Skincare Bible Review: Acne

Skincare Bible Review: Acne

Hi there, it’s Tina here again, today with another piece of our “Skincare Bible” book review. This time about a very common skin issue: acne. Around 80% of people suffer from acne during their lifetime! In the adolescence it is more men than women, after that the ratio gets reversed. For some, acne comes only after the age of 25. Dr. Mahto reminds us with these numbers that although it can feel very lonely, most of the people around us has gone through the experience of having it.

What is acne

Acne is simply an inflammation of the oil gland or its blockage. It can manifest manifests in a number of ways – as blackheads, whiteheads, small red bumps. More severely – cystic acne, when deep red, tender spots occur. These can be combined and it is actually quite common that one person has several forms.

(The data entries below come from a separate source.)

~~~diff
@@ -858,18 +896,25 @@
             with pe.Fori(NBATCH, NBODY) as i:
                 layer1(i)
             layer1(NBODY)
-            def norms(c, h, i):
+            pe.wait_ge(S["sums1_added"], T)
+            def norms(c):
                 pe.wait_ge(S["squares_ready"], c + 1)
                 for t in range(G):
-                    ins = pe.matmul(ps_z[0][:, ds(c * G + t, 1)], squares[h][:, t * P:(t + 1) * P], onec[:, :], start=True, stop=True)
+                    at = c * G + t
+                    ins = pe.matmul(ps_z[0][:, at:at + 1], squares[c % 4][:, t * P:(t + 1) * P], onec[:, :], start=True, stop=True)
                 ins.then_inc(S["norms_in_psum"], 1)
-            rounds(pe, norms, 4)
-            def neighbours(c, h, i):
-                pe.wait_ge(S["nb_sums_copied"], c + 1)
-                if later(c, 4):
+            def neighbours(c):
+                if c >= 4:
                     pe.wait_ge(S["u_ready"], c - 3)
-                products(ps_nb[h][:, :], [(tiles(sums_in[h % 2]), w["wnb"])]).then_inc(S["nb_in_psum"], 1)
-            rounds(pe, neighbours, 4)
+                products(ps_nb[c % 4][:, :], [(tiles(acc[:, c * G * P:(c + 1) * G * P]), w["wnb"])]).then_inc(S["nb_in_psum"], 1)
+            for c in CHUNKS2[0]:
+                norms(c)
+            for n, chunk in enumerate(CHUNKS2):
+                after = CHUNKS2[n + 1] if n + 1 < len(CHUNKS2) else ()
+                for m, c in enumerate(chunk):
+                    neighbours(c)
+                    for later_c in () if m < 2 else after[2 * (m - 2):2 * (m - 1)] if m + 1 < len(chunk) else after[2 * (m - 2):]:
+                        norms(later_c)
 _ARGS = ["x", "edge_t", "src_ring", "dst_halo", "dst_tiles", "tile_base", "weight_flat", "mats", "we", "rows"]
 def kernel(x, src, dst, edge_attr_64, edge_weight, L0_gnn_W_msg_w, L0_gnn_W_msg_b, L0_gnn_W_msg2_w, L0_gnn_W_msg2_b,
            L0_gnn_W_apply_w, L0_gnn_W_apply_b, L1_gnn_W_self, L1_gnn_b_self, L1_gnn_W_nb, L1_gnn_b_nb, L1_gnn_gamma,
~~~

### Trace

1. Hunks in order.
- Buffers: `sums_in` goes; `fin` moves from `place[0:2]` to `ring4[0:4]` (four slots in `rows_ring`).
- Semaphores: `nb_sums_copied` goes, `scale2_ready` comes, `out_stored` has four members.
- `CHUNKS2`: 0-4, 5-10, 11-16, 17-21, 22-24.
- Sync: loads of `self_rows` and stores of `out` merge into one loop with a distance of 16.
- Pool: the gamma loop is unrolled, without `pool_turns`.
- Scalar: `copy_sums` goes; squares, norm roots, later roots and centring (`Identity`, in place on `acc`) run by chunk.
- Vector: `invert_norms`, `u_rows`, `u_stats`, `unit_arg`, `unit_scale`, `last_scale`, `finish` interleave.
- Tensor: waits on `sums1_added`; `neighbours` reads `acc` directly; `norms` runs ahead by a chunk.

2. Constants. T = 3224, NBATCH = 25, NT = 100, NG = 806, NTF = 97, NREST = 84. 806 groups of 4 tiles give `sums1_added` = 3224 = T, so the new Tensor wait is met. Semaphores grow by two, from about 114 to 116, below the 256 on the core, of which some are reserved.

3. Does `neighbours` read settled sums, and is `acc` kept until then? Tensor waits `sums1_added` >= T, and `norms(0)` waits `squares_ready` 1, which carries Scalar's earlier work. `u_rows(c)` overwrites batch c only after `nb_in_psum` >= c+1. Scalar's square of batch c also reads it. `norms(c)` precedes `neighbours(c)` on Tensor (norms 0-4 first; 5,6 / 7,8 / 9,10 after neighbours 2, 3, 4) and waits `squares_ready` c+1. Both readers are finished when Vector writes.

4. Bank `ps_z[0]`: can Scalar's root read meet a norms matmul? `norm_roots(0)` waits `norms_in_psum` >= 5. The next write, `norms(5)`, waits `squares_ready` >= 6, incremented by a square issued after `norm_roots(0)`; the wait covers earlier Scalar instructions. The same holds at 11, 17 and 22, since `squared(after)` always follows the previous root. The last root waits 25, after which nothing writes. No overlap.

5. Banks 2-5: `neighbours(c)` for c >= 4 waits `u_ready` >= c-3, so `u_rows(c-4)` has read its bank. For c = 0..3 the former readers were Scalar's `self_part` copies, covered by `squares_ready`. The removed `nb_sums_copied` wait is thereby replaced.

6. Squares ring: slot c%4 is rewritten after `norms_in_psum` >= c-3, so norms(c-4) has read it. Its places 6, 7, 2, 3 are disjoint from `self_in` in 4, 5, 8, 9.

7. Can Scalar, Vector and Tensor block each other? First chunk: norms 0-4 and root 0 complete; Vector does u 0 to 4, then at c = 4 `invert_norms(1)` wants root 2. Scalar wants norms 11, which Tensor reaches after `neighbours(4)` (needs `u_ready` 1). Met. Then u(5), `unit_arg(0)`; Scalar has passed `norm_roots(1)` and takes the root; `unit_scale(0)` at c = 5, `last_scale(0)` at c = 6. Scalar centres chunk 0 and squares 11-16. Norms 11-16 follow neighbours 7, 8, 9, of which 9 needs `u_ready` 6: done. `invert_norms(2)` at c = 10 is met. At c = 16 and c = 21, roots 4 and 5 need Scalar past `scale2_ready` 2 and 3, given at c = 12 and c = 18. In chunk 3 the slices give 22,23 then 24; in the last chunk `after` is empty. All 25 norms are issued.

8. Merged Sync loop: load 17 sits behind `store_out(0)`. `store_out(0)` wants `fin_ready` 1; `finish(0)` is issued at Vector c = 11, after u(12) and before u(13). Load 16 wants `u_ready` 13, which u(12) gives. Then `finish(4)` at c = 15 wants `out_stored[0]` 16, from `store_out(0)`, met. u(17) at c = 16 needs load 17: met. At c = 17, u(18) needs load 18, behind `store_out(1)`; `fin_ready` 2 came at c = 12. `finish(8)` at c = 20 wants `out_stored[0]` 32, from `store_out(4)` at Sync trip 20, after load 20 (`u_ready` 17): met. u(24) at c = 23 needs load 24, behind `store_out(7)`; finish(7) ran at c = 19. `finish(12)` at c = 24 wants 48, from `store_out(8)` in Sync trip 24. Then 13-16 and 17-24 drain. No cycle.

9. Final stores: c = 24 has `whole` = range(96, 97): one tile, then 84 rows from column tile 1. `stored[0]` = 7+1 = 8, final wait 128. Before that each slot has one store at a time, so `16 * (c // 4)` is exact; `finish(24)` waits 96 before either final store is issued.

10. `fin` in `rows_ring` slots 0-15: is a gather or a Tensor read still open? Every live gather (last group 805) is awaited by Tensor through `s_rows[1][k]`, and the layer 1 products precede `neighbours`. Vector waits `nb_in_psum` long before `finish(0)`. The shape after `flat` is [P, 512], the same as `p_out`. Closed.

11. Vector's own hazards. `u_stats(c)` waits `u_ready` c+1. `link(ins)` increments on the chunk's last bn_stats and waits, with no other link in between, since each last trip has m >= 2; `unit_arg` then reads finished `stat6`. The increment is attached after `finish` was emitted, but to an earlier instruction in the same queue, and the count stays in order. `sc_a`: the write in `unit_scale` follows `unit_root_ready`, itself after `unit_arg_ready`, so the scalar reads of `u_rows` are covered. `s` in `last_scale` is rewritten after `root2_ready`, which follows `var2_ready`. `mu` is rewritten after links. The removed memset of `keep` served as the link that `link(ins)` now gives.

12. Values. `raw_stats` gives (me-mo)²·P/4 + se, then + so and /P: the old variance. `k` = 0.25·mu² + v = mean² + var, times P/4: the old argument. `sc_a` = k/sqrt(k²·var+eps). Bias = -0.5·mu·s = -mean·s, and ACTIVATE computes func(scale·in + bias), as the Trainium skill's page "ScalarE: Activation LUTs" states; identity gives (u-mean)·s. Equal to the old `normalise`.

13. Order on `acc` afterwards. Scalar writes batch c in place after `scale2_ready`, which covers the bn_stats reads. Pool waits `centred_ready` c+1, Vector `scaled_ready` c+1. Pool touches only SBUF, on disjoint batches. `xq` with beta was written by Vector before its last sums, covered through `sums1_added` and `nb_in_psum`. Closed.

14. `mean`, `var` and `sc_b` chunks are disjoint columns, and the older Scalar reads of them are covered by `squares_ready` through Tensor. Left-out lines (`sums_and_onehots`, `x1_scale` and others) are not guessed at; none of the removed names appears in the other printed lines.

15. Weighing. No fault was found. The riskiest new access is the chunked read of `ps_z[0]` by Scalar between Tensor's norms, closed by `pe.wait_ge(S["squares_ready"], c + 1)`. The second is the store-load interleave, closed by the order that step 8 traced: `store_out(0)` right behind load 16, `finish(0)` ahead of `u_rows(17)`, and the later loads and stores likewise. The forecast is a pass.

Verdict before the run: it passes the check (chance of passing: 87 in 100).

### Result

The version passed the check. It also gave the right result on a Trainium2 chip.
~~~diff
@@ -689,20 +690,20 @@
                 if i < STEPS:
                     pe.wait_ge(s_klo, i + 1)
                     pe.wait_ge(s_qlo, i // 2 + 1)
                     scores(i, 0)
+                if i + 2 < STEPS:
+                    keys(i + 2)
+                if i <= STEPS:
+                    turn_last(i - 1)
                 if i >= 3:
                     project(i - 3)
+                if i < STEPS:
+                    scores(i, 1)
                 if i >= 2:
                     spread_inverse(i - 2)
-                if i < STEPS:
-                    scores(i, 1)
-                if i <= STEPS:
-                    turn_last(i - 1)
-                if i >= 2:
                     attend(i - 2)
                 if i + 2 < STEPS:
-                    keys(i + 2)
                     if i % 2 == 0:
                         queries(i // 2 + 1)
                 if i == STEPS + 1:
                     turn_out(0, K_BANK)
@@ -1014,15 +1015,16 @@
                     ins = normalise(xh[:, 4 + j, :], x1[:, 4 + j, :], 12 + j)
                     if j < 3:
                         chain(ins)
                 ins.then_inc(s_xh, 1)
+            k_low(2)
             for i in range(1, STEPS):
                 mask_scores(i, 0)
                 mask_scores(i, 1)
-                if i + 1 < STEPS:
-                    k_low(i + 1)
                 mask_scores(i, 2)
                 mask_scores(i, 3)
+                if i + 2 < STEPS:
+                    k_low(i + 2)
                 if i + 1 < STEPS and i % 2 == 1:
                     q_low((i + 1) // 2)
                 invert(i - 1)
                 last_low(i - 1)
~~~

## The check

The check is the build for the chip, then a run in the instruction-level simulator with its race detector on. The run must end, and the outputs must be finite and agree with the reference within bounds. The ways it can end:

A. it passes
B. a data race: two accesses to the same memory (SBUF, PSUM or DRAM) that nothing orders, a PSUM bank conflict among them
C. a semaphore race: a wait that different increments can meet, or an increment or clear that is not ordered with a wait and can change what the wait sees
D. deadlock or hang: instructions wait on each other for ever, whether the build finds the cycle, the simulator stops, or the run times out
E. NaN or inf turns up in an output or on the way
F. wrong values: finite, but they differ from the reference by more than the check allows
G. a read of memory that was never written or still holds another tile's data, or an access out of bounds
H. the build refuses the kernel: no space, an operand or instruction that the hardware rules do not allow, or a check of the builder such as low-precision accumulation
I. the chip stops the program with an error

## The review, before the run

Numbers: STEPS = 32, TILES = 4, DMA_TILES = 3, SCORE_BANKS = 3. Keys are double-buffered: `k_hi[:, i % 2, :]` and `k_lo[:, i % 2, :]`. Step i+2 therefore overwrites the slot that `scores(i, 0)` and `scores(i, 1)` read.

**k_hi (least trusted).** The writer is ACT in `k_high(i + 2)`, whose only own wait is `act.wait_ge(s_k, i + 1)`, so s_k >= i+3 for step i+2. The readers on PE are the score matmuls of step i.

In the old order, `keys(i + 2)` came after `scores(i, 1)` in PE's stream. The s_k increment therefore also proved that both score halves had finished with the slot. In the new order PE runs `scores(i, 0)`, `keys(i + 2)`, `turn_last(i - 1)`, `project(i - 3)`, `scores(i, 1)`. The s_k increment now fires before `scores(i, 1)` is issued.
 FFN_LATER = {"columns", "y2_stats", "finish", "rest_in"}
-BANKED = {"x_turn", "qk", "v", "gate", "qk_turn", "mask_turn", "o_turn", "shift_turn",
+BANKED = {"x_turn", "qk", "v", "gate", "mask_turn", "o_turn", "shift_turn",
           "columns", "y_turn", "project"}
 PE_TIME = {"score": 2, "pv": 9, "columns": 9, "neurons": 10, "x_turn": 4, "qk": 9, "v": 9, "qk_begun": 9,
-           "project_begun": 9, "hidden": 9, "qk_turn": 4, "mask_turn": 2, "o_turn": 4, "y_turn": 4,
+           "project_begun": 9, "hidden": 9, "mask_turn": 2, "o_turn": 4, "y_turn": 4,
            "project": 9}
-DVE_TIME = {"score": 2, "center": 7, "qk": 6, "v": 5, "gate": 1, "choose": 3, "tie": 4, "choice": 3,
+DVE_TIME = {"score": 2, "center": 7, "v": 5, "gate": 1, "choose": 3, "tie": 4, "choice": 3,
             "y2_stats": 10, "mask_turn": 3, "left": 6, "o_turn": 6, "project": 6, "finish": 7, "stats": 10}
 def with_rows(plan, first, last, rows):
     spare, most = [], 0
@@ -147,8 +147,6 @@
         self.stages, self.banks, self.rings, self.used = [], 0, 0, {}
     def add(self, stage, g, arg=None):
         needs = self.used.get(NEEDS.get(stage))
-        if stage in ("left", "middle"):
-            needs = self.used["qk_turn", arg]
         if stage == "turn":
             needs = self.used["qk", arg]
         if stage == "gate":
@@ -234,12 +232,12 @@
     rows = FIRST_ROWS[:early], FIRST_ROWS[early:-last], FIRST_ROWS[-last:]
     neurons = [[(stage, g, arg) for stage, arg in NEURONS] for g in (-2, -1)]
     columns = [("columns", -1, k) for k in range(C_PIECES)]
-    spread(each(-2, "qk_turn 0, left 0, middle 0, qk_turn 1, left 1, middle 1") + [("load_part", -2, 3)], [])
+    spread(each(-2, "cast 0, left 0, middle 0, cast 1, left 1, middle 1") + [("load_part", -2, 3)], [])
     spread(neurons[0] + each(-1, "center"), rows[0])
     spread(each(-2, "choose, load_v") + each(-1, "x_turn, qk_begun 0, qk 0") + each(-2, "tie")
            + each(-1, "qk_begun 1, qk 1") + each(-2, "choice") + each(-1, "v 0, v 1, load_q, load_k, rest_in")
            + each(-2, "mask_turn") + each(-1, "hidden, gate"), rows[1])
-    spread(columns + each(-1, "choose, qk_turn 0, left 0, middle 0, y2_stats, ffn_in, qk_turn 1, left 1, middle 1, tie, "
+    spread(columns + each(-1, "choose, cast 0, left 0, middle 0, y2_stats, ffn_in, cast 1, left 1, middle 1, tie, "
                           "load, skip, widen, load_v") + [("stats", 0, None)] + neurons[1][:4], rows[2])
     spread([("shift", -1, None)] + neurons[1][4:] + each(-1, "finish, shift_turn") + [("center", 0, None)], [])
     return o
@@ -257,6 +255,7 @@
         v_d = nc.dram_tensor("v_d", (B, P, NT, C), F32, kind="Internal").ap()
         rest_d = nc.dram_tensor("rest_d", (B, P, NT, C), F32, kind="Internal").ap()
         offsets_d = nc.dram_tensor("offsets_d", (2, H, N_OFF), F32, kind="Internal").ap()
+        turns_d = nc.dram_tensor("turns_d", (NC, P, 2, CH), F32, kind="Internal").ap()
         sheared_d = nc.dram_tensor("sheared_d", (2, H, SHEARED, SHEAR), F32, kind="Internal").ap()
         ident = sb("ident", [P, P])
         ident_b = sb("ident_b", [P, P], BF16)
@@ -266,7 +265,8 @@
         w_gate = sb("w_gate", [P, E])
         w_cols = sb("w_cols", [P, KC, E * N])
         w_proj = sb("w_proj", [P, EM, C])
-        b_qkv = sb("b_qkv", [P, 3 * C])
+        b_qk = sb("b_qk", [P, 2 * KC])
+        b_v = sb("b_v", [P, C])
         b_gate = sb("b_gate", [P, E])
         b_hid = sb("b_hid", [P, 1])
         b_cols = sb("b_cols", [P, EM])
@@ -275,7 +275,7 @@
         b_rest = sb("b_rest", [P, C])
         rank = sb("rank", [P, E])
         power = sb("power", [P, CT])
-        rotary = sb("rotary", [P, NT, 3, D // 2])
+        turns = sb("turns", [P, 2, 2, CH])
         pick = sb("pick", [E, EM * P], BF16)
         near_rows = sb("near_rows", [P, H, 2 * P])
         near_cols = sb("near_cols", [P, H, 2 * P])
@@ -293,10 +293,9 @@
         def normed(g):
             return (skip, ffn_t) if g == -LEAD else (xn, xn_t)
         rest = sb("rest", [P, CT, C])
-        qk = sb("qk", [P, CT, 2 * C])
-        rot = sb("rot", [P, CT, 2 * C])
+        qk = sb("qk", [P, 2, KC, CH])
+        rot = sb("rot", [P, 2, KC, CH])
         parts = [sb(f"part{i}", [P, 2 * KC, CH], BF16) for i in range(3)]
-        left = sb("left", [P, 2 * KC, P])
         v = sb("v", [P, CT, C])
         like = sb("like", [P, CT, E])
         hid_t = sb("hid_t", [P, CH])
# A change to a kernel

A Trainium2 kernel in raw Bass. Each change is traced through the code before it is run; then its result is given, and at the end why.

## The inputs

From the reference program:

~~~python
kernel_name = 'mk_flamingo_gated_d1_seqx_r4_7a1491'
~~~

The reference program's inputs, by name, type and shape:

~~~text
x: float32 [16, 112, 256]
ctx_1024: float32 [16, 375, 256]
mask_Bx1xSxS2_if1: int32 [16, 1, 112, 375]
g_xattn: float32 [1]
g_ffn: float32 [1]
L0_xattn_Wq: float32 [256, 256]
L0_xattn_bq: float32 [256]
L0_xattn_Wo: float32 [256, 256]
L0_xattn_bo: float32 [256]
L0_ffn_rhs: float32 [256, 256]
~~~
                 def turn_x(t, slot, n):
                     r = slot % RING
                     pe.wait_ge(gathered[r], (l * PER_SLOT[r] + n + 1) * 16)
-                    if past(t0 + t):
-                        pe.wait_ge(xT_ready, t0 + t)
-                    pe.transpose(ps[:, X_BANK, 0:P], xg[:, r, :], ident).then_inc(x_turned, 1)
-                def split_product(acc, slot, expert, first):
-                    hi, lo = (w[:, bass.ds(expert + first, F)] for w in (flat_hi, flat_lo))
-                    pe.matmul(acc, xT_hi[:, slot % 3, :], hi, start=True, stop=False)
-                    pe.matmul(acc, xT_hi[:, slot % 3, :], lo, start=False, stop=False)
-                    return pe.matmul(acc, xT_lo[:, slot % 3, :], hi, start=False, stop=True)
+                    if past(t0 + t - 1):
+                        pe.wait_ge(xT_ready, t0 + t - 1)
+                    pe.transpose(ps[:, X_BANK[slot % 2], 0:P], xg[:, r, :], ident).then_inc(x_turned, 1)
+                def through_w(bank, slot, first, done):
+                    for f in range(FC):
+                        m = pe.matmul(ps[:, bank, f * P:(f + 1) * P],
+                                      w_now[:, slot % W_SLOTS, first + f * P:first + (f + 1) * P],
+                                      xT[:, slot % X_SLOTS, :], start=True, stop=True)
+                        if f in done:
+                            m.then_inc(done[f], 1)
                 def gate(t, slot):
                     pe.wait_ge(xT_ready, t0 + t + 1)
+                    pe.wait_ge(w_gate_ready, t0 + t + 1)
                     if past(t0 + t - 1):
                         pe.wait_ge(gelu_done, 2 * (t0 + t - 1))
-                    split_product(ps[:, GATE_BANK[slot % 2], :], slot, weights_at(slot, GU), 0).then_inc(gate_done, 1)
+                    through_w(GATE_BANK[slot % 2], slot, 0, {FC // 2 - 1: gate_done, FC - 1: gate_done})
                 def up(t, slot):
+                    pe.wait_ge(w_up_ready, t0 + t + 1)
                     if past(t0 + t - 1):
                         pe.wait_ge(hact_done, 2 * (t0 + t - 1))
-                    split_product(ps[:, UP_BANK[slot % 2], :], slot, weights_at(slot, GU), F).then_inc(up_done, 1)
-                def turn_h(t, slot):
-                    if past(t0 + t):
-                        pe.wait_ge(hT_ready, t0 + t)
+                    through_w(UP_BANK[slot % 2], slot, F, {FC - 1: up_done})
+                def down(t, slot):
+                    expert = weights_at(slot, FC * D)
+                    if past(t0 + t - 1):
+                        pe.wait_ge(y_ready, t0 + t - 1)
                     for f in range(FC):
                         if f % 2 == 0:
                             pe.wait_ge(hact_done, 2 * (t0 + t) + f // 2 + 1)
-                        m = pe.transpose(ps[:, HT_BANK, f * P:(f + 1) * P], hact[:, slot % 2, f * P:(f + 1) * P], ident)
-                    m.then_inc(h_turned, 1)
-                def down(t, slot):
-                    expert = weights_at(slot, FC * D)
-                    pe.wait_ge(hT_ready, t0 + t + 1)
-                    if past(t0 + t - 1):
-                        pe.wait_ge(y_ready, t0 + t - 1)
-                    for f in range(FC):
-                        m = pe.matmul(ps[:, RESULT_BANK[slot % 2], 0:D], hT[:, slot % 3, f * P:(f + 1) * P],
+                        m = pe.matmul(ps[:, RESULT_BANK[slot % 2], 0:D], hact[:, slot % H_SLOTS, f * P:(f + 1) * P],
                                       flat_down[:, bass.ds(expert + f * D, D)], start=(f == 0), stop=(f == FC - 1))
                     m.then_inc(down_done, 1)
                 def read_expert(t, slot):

What are the causes of acne? They are multiple. Number one are the usual suspects – hormones. We talked about them in more detail last time. Once we reach puberty, our bodies start to produce male hormones, called androgens, particularly testosterone. This in turn increases the oil production in the skin. Skin cells around the hair follicles become sticky and, together with the excess oil, block the pore. Then a specific kind of bacteria, which live on the skin, can spread in the blocked pores and start their ugly work, resulting in inflammation. Genetics also plays a role, as we tend to inherit the number, size and activity of our oil glands from our parents. There are also other factors in play, such as some cosmetic ingredients (lanolin, beeswax,...), medical conditions or medication that influence the hormonal levels, or physical factors, such as wearing backpacks or headbands, where the skin is covered and tends to sweat more.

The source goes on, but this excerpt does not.